5. Returning for Future Purchases 

A few months later, this same manager is looking for data architecture solutions that will provide security and big data management. They remember their experience with the data management company and start their search on that particular website. When they see they offer software for their needs, they spend less time in the consideration stage and move quickly into purchasing. They also begin recommending the company to other people in the industry when they’re looking for similar products.

The Importance of Improving the Customer Journey 

Spending time and resources focusing on the customer journey may seem like a luxury, but the benefits it can have for your organization are a necessity in today’s business environment. Here are some statistics about the importance of focusing on the customer journey:

  • 87% of companies use their understanding of the customer journey as a decision-making tool
  • 89% of companies can identify gaps in their service by looking at the customer journey
  • 91% of companies say an improved customer journey led to increased sales

Overall, this shows that companies that focus on customer journeys can benefit in revenue and profitability. Optimizing the customer journey also helps decision-makers at the company to stay focused on customers. It also helps improve the customer experience and your brand. A well-optimized customer journey makes the purchasing process easier and more enjoyable for the customers, which improves their experience. 

Customer Journey Management Best Practices

Successful customer journey management requires every interaction a customer has with your brand to be satisfying while also aligning with business goals. To have an effective customer journey management strategy, you will need to consider these best practices:

1. Map the Customer Journey

Customer journey mapping is a great way to visualize every expected touchpoint a customer will have with your brand. A customer journey map can help you understand the flow of the customer experience. 

2. Segment Your Customers

Not every consumer will have the same customer journey, nor will they want to. By segmenting your customers based on demographics, behaviors, preferences, and buying habits, you can create tailored versions of the customer journey to meet the specific needs of these different customers. 

3. Utilize Data and Analytics

Customer journey analytics are important to gain insight into how customers interact with your organization. You can start to use customer journey analytics by identifying customer journey touchpoints. Your touchpoints could be ads, your website homepage, a physical storefront, reviews, newsletters, phone calls with sales, or emails. 
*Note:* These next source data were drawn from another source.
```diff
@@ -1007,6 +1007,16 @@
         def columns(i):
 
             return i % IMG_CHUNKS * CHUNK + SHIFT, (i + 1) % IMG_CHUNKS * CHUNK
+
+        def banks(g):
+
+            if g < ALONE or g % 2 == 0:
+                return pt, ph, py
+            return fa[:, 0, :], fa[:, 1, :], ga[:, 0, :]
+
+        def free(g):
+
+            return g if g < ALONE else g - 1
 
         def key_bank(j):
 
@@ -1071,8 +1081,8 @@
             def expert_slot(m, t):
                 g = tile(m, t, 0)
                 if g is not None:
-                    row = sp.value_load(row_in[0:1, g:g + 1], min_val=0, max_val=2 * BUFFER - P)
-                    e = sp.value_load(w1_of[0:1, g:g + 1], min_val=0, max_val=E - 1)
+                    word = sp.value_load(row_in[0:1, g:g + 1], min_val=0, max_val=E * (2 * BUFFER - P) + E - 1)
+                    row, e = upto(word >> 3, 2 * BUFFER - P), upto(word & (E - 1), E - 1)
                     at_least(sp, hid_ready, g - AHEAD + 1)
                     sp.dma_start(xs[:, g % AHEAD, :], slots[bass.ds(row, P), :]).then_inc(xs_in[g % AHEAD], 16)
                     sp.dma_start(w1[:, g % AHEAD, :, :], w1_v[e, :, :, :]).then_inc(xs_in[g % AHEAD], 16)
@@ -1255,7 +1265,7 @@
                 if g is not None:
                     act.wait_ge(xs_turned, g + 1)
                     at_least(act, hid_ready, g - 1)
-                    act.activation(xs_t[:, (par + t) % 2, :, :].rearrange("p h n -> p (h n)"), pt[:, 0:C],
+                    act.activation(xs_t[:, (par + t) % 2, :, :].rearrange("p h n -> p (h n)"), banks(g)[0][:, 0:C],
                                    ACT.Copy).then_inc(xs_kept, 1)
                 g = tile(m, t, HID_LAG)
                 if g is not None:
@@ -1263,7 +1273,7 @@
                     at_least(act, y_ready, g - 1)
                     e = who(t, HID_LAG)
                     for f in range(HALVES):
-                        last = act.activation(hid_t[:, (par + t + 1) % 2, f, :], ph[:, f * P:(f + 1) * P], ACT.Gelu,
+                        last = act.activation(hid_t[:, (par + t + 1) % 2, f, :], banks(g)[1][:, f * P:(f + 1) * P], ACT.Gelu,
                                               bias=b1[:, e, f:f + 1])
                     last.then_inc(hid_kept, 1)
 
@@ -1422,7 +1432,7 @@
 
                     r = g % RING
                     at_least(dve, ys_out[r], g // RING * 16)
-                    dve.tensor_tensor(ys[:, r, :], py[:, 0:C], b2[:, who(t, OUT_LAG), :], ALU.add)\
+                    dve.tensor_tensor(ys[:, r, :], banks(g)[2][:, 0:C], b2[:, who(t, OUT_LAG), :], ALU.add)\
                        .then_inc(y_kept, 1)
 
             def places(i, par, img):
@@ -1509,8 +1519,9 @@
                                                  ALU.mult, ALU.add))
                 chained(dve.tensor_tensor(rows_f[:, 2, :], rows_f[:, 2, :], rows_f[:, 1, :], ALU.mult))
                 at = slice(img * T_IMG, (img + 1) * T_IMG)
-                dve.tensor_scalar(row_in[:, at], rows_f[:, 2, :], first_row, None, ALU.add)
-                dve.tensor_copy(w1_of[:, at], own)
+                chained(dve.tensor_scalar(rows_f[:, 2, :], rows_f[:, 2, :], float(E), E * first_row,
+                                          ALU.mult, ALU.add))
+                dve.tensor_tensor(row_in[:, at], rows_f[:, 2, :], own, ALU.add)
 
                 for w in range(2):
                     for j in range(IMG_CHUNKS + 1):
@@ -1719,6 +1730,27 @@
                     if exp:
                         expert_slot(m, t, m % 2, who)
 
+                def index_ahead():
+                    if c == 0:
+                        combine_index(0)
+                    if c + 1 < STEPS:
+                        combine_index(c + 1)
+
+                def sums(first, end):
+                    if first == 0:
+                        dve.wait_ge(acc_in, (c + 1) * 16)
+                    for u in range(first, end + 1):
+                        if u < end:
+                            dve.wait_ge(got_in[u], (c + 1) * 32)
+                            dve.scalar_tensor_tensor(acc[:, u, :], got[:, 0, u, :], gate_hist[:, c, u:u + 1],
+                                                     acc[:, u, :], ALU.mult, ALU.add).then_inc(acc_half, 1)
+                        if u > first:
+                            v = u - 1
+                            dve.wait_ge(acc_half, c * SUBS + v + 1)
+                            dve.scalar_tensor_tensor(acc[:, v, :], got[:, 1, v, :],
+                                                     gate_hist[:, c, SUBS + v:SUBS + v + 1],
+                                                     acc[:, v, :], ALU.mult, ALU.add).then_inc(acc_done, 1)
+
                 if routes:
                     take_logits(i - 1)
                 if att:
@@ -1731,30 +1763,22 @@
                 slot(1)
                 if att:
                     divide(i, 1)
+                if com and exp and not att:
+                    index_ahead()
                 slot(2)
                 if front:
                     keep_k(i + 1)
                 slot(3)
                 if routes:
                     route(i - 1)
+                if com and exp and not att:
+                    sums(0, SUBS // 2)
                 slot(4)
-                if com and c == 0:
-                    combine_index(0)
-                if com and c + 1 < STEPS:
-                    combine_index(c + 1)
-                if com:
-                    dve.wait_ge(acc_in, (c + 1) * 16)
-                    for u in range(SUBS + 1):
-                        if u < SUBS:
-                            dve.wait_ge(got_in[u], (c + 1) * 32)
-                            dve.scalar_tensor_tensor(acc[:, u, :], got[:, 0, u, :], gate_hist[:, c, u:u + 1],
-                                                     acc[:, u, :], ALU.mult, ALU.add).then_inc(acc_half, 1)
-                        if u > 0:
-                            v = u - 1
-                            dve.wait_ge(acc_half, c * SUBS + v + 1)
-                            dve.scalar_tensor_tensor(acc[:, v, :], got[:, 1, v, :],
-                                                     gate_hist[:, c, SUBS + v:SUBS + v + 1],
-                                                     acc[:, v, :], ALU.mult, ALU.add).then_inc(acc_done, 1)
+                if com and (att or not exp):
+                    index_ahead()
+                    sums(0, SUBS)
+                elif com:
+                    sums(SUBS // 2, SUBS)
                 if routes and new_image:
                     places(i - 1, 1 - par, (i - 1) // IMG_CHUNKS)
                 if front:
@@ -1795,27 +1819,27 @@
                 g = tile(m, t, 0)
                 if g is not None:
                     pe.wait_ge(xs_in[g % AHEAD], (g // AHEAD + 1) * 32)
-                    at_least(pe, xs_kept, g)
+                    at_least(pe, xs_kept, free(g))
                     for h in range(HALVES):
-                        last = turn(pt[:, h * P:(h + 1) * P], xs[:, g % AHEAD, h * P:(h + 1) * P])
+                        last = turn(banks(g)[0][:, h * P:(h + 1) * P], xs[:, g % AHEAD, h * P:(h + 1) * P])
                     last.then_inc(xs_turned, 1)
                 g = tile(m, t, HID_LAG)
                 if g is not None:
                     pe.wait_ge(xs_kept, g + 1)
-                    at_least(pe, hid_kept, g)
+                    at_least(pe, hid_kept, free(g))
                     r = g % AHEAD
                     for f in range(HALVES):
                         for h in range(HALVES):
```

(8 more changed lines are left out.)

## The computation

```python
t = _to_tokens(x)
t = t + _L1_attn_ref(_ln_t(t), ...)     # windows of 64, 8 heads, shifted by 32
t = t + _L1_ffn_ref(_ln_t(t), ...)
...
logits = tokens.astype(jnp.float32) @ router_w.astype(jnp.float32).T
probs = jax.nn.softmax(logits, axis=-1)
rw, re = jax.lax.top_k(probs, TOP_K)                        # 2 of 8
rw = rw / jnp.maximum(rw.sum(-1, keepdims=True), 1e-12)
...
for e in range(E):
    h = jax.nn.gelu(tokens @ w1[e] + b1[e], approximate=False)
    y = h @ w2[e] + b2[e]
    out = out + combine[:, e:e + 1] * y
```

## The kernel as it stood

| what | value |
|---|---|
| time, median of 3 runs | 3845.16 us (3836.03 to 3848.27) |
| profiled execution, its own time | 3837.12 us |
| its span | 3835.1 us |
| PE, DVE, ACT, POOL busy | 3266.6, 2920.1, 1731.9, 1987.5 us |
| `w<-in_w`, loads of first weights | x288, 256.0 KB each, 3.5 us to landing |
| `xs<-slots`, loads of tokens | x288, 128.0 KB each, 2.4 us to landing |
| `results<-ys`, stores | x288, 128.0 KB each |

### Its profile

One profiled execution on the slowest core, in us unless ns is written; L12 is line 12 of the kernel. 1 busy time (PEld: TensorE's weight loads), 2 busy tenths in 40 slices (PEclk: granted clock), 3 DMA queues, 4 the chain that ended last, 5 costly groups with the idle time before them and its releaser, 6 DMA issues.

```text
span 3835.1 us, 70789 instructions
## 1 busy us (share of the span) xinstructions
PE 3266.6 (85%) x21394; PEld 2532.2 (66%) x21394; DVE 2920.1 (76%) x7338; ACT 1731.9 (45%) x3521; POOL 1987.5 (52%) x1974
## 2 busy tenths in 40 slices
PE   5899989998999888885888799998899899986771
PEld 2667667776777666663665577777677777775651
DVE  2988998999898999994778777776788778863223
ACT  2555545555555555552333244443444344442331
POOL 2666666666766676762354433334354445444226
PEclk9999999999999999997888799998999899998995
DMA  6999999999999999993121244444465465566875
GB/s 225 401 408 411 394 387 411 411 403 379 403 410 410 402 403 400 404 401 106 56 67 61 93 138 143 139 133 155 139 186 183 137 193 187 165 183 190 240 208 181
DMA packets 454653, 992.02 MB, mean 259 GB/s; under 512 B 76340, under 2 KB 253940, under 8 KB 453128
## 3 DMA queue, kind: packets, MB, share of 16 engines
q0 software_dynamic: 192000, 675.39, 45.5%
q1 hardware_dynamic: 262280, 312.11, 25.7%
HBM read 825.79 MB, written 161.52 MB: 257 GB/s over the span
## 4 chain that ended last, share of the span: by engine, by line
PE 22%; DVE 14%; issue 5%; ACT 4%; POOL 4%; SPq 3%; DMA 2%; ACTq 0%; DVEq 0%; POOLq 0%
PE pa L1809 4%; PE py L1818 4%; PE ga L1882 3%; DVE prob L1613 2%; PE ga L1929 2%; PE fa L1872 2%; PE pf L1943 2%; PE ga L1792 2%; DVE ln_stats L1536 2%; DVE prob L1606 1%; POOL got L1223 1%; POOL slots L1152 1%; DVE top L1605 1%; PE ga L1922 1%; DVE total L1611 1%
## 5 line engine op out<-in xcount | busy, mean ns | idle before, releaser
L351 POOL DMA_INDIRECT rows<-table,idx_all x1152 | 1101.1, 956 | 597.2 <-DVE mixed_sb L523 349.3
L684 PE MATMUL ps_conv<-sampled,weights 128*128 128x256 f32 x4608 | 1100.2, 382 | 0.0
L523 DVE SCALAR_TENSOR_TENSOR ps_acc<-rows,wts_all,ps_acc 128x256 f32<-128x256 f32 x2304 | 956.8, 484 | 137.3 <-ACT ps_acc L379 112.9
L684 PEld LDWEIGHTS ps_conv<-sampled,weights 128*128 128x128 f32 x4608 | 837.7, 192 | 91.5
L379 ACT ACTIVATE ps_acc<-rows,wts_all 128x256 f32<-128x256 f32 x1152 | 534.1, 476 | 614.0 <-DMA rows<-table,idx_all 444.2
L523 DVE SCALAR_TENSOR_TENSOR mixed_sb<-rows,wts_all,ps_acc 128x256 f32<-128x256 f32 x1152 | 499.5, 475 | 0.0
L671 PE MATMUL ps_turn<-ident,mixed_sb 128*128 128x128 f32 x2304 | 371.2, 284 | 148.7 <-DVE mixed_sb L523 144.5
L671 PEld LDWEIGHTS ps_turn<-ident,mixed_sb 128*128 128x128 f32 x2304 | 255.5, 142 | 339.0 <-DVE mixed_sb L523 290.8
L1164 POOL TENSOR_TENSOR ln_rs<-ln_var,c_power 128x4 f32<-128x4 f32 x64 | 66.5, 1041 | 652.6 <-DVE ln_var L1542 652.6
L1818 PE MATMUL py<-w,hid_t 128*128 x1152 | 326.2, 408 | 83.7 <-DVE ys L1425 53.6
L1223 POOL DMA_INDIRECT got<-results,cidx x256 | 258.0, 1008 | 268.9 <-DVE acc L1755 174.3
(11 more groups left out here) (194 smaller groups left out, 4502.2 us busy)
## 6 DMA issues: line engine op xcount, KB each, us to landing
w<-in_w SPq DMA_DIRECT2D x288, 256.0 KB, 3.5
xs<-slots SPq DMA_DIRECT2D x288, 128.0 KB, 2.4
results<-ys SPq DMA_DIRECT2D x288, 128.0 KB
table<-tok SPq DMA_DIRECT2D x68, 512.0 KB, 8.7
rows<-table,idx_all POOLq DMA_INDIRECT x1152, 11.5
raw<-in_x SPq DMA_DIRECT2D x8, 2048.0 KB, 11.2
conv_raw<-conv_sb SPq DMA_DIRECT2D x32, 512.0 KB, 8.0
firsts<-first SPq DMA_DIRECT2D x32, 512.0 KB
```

Once you identify all the touchpoints, you can start to measure how customers interact with them. By keeping track of your customer journey touchpoints, you can optimize them to keep your customers moving through your customer journey seamlessly. 

A dashboard showing phases of the customer journey and how much revenue has been realized over a set period.

What Is Customer Journey Analytics?

Customer journey analytics is a method of tracking and analyzing every interaction a customer has with your brand across various customer journey touchpoints. By leveraging customer journey analytics, businesses can measure each phase of the customer journey in a detailed and data-driven manner. This includes understanding how customers discover your brand, how they interact with your content, their decision-making process, and the quality of their post-purchase experiences.
This approach provides insights into the effectiveness of your overall customer experience strategy. By evaluating key metrics at every stage, such as conversion rates, engagement levels, and customer satisfaction scores, businesses can pinpoint areas of success and identify potential bottlenecks or pain points.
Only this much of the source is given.